The Swedish Medical Birth Register started in 1973 and contains prospectively collected data on more than 98% of all births in Sweden. The quality of data is considered high [13]. Information on sociodemographic factors, maternal and infant anthropometry, and Apgar scores are collected on standardized forms used in antenatal, obstetric, and neonatal care in Sweden. Maternal and neonatal diagnoses, including pregnancy complications and neonatal morbidities, are classified by physicians according the Swedish version of the International Classification of Diseases (ICD). The ninth version (ICD-9) was used between 1992 and 1996, and the tenth version (ICD-10) thereafter. The standardized forms are forwarded to the Swedish Medical Birth Register when the mother and infant are discharged from hospital. Information on the mother’s country of birth and level of education were obtained from the Swedish Register of Total Population and the Swedish Register of Education, respectively. Individual cross-linkage of registries was possible using the personal identification number [14], a person-unique identifier assigned to all Swedish citizens at birth or at naturalization.

Exposures

Maternal BMI (kg/m2) was calculated for each of the two consecutive pregnancies. At the first antenatal visit, which occurs in the first trimester in 90% of pregnancies [13], the woman´s weight is measured wearing light indoor clothes and barefoot, and data on self-reported height are recorded. Inter-pregnancy change in BMI was calculated as the difference in BMI between the second and first pregnancies. We categorized the inter-pregnancy BMI change as <−2 kg/m2 (i.e., BMI loss greater than 2 kg/m2), −2 to <−1 kg/m2, −1 to <1 kg/m2 (stable weight), 1 to <2 kg/m2, 2 to <4, and ≥4 kg/m2. A 1-kg/m2 change in BMI corresponds to change of 2.8 kg in a woman of average height (167 cm). Based on BMI in the first pregnancy, mothers were categorized as underweight (BMI < 18.5 kg/m2), normal weight (18.5–24.9 kg/m2), overweight (25–29.9 kg/m2), obese grade I (30–34.9 kg/m2), and obese grade II-III (≥35 kg/m2) [15].

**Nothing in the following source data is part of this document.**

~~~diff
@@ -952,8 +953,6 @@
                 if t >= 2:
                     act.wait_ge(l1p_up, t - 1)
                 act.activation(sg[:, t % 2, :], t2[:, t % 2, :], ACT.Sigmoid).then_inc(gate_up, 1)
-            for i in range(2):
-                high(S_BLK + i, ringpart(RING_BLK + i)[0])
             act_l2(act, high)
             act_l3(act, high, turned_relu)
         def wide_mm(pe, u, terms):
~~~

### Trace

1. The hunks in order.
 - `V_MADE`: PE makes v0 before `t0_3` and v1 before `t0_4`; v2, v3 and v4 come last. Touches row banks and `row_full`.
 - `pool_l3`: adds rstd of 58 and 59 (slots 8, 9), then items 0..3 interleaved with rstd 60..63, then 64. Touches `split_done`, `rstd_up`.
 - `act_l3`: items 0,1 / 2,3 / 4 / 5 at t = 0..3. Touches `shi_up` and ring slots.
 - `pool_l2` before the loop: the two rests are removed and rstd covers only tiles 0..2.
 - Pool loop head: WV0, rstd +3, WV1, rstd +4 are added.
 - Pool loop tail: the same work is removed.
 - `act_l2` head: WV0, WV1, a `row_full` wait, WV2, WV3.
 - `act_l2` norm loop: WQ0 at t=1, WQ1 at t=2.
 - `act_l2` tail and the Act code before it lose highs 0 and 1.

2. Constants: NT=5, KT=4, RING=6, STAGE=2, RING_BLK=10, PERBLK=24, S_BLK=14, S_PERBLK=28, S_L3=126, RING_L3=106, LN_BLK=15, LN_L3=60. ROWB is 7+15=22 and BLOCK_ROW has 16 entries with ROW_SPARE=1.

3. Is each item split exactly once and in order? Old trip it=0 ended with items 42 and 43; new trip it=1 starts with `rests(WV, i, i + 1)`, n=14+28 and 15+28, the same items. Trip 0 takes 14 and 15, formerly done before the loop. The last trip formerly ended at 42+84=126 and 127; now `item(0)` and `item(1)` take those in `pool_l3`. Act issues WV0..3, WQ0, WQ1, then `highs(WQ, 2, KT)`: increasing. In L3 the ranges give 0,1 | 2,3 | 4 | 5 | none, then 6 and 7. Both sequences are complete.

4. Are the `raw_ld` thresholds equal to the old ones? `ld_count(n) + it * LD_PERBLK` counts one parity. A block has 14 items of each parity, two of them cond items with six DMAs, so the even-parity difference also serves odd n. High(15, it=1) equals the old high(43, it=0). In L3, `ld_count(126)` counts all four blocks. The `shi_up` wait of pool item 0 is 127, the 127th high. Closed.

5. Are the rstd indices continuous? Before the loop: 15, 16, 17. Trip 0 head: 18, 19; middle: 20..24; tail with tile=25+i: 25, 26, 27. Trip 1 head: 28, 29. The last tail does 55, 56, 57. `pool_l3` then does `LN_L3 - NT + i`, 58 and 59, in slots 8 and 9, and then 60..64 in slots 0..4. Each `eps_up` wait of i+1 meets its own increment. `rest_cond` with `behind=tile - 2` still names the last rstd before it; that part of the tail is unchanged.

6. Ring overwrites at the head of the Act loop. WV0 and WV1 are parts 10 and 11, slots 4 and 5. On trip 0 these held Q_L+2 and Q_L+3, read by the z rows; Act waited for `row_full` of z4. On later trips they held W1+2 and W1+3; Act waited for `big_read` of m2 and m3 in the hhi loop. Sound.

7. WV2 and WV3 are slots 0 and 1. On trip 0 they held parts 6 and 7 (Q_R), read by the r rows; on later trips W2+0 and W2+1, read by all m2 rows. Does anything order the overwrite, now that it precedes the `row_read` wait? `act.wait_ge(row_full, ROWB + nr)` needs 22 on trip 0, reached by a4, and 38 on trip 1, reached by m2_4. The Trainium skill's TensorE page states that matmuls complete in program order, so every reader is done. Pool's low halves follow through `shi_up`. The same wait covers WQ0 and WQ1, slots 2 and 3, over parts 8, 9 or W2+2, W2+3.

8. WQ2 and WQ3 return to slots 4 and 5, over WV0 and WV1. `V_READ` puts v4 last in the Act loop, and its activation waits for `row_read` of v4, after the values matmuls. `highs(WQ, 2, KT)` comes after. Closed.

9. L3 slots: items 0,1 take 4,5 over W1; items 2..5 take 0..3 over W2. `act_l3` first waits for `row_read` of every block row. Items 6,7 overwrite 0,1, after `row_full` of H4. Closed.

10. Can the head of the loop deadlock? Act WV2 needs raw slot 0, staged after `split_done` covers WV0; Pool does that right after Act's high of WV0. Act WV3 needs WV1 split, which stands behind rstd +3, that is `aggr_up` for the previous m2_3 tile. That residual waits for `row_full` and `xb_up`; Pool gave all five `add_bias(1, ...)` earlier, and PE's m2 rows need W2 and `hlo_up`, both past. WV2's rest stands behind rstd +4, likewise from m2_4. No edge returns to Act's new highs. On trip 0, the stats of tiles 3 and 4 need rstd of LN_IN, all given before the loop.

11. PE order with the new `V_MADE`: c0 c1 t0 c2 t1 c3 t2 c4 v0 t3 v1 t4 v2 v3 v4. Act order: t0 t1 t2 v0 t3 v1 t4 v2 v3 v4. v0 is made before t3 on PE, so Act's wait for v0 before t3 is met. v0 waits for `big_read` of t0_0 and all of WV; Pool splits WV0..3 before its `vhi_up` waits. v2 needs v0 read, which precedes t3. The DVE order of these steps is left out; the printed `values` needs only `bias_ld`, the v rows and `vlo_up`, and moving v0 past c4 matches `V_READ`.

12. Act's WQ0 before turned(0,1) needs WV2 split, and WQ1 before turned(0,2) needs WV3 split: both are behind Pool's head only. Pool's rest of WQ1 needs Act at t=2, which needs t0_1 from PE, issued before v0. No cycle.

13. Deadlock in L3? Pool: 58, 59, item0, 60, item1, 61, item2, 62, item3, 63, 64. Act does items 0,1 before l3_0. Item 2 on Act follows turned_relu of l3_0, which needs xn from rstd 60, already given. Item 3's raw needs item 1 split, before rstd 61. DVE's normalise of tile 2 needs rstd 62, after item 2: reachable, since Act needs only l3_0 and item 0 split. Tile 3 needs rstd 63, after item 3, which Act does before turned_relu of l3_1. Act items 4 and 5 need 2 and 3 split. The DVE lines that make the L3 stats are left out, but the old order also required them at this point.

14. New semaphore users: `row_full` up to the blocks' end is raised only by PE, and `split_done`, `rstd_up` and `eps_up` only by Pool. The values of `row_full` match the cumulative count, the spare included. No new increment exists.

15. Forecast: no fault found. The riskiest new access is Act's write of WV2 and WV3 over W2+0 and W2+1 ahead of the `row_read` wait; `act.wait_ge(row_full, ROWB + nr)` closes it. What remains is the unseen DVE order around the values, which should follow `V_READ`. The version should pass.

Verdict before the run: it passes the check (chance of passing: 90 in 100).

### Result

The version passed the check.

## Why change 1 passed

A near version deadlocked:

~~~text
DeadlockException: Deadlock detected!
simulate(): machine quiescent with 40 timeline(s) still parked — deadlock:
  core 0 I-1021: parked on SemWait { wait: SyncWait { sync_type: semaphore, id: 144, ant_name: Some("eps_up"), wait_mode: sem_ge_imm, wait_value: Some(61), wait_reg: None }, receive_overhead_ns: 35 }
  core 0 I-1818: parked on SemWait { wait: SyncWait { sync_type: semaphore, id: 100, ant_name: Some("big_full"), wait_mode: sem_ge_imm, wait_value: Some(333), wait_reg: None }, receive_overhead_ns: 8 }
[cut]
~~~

The inter-pregnancy interval was calculated as the time difference between the date of birth of the first infant and estimated date of conception of the second infant (i.e., date of birth of the second infant minus gestational age + 14 d). Gestational age was estimated primarily based on early second trimester ultrasound, which is offered to all pregnant women and which 95% of women accept [16]. When dating from an ultrasonic scan was not available, gestational age was estimated using information on date of last menstrual period. Obesity-related disorders were identified in the Swedish Medical Birth Register based on ICD codes: preeclampsia—ICD-9 codes 642E–642G, ICD-10 codes O14–O15; chronic hypertension—ICD-9 codes 401–405, 642C, 642M, ICD-10 codes O10–O11; gestational diabetes—ICD-9 code 648W, ICD-10 code O244; pregestational diabetes—ICD-9 code 250, ICD-10 codes E10–E14, O241–O243. Covariates were categorized according to Table 1.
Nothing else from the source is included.